Challenge submission opens: July 15th
Challenge submission deadline: August 18th
Notification: August 19th
Note that the Mapillary Place Recognition Challenge has separate rules and deadlines. Most notably, winners will be decided after the workshop. Please see here for more details.
The following datasets will be used for the visual localization for autonomous vehicles challenge:
The following datasets will be used for the visual localization for handheld devices challenge:
The following dataset will be used for the local features for long-term localization challenge:
Aachen Day-Night v1.1
In order to make participation and data processing easier, in addition to the original formats all datasets are also provided in NAVER LABS Europe's kapture format, which is a data format and tool set for facilitating the integration of various datasets within your processing environment.
To download each dataset in this format, please follow the instructions provided here.
More details, news, and updates about kapture can be found on the kapture website.
Code, specifications, and documentation can be found on GitHub.
For questions, suggestions, and contributions, please contact kapture@naverlabs.com
The following is provided for the challenge:
A script that performs feature matching between images and the uses the COLMAP Structure-from-Motion software for pose estimation.

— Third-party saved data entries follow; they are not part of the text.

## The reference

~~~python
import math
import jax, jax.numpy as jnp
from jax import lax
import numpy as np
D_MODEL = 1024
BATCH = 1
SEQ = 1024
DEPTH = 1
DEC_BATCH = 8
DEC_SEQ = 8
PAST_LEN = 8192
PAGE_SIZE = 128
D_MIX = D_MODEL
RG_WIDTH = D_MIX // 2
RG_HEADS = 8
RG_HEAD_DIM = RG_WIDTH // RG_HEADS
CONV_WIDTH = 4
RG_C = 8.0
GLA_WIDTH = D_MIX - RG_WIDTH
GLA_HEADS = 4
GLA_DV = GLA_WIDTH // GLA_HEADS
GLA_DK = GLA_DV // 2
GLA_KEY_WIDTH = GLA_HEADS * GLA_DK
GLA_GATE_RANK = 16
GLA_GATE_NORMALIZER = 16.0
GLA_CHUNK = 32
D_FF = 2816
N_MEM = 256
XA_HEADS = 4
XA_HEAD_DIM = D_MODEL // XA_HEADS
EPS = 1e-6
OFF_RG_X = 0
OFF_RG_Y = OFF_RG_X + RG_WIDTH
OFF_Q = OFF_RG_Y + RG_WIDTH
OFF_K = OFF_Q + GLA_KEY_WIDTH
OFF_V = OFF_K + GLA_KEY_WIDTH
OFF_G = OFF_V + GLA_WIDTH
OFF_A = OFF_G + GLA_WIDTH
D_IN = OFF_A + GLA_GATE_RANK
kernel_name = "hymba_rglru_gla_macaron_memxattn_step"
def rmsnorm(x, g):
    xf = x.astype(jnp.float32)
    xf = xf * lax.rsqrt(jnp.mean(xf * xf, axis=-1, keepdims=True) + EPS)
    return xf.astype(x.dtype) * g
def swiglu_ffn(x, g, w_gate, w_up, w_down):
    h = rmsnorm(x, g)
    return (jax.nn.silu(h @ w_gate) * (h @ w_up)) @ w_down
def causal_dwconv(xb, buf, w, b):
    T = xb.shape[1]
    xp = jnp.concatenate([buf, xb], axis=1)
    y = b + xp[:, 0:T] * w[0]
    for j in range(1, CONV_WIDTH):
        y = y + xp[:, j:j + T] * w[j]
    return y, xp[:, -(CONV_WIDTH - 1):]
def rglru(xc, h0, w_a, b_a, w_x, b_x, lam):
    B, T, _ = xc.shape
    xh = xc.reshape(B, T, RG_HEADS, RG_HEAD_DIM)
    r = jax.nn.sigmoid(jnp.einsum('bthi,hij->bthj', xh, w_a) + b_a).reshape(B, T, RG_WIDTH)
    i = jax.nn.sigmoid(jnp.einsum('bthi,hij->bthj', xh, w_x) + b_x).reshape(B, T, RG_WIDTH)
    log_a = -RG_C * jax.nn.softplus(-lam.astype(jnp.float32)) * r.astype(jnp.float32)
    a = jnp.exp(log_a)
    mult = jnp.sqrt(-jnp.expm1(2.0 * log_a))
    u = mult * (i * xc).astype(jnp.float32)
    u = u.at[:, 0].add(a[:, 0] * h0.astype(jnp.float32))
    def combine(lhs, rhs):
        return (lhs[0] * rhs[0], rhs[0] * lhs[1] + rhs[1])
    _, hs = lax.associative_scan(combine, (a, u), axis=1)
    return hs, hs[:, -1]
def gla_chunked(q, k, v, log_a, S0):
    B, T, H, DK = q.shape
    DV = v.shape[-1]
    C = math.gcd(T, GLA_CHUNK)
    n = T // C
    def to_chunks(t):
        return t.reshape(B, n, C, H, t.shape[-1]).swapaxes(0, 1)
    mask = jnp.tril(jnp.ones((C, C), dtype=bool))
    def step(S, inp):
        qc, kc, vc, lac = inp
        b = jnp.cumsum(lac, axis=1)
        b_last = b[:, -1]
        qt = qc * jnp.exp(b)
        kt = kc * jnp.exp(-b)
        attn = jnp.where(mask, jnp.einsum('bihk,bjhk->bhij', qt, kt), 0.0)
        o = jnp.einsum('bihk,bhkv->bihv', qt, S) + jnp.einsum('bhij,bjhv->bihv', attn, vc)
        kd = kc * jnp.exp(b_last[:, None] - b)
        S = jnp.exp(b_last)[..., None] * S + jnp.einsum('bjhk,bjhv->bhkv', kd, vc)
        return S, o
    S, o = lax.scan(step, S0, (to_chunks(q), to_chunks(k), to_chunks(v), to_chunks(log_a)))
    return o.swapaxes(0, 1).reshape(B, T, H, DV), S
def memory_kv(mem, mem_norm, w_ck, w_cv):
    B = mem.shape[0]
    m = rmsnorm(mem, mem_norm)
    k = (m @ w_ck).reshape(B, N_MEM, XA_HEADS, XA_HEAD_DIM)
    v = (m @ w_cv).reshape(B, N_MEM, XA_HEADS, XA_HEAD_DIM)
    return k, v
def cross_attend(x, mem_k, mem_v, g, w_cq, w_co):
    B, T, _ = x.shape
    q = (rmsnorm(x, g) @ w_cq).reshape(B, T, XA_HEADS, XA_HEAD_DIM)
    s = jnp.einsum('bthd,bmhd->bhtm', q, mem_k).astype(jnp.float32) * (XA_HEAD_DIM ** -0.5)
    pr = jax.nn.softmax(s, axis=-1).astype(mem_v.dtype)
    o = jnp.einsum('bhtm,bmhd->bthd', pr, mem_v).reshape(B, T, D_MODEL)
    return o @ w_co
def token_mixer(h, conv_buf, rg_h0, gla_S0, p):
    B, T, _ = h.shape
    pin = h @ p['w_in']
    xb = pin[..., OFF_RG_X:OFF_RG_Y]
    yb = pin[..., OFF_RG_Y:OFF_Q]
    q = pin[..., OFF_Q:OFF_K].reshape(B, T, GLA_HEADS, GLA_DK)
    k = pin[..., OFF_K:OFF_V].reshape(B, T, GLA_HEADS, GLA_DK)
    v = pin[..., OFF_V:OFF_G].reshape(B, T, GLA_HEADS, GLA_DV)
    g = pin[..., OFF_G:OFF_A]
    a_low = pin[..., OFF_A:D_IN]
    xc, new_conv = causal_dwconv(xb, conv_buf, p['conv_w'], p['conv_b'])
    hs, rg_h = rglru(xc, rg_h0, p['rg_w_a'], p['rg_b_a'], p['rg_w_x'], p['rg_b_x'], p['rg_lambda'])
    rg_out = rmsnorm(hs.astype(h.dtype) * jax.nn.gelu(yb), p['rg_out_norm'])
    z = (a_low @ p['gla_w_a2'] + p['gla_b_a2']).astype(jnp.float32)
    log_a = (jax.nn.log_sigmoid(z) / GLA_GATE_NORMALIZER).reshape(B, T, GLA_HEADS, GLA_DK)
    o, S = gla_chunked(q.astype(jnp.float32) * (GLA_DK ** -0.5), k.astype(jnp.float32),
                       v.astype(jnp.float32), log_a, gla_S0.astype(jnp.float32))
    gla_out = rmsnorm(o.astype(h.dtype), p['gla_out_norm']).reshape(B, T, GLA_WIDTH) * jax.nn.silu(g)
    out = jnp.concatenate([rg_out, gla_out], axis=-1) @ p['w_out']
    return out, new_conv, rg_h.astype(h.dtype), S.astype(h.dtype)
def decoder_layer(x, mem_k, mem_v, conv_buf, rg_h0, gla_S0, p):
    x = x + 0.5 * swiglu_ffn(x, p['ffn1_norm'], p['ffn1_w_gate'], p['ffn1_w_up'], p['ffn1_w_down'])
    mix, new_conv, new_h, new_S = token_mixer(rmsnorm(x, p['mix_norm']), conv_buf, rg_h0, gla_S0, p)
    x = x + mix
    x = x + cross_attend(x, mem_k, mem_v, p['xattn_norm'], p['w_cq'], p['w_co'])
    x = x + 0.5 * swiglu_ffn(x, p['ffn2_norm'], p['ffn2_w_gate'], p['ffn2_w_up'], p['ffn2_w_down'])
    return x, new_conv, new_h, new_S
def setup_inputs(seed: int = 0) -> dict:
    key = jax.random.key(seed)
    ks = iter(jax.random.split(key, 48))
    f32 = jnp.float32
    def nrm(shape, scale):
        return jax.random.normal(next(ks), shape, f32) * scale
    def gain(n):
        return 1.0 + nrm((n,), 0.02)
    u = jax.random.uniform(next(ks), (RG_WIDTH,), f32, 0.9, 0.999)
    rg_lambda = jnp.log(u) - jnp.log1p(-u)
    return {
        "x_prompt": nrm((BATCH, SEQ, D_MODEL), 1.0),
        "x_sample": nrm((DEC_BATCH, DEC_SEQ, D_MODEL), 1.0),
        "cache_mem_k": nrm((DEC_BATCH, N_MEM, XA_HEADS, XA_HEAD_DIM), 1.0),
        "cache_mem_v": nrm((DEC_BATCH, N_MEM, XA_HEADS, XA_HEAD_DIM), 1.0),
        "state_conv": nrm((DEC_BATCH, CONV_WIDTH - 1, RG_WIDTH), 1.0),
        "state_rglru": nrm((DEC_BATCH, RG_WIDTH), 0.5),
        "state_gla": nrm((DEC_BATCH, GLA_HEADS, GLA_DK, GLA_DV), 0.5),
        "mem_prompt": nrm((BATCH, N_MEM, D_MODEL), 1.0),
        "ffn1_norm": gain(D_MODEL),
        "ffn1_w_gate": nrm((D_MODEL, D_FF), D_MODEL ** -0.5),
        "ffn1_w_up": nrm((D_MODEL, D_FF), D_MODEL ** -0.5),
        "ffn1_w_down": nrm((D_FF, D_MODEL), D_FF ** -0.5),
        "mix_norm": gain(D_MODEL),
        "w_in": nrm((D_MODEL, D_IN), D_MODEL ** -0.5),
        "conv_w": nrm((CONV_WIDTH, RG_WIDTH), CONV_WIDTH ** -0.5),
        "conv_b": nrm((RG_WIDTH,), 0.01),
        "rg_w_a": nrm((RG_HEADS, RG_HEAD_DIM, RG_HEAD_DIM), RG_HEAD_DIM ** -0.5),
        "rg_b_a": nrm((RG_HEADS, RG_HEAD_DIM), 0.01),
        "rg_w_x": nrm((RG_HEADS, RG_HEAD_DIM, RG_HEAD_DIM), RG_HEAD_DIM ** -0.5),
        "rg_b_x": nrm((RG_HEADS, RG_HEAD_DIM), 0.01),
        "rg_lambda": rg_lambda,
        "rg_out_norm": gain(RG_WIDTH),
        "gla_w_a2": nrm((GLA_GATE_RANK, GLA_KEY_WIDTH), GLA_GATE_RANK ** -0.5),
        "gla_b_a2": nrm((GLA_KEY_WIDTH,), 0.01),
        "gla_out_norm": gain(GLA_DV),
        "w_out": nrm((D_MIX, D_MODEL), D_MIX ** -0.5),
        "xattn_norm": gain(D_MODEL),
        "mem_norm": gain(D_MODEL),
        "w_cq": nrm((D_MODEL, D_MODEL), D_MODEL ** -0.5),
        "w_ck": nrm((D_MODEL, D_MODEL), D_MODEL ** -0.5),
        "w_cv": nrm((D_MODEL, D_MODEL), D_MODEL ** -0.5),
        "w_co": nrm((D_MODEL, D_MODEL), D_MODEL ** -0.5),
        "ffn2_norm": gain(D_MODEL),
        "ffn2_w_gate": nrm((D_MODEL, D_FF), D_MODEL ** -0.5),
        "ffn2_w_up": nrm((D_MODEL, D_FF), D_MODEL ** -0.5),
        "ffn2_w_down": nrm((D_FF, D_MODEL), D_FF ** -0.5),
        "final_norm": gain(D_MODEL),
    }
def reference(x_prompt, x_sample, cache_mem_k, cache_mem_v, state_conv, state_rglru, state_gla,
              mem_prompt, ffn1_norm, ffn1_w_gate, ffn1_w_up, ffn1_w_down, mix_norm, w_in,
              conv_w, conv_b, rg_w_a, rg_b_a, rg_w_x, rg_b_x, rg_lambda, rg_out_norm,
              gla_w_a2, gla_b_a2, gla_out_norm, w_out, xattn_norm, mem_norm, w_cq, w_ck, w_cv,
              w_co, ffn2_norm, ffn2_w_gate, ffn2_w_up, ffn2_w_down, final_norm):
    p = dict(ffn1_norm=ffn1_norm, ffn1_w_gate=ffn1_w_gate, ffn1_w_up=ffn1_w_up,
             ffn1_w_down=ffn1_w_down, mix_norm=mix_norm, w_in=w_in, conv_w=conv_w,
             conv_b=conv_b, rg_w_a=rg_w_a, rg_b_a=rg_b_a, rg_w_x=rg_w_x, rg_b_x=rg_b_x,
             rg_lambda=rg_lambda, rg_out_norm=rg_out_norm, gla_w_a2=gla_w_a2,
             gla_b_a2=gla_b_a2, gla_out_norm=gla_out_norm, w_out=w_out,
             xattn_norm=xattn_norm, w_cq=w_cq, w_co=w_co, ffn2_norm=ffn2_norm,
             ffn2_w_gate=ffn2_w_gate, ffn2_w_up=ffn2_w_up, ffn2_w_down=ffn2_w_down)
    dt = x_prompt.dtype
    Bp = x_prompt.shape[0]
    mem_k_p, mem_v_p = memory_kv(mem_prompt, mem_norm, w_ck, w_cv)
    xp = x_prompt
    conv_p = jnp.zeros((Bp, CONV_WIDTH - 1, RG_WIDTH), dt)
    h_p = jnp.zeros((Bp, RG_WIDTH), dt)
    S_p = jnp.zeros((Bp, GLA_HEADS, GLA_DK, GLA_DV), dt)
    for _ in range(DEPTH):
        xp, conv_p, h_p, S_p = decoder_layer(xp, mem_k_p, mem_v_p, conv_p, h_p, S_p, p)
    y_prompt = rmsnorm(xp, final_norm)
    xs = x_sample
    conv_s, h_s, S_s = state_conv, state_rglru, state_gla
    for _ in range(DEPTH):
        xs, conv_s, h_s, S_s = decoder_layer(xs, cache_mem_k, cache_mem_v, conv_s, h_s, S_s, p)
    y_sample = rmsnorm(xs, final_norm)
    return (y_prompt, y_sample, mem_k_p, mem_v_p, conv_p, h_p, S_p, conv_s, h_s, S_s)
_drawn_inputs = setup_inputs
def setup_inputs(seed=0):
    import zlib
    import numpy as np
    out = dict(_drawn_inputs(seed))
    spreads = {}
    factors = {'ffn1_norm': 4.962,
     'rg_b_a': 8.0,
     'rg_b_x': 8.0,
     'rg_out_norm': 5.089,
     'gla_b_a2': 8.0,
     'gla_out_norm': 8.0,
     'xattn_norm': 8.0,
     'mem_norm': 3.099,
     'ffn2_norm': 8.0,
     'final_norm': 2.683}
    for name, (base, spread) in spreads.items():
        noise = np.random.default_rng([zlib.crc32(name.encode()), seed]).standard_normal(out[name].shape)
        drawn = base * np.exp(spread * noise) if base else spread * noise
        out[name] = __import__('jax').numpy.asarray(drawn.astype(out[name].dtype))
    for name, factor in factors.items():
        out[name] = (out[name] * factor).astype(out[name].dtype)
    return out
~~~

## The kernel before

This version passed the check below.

A list of image pairs for matching.
An empty COLMAP database, in which your features will be imported.
See this Github repository for the code, data, and information on using both.
The workflow for submitting to the challenge is:
Use your own feature detector and descriptor to extract local features for all query images and their reference images.
Execute the provided code for importing the features, performing feature matching, 3D reconstruction, and camera pose estimation. If you want to use your own feature matcher and not the one provided by us (which finds mutual nearest neighbors), you will need to adapt this code.
Submit the output file at visuallocalization.net, indicating that you are submitting to the local feature challenge of this CVPR 2020 workshop.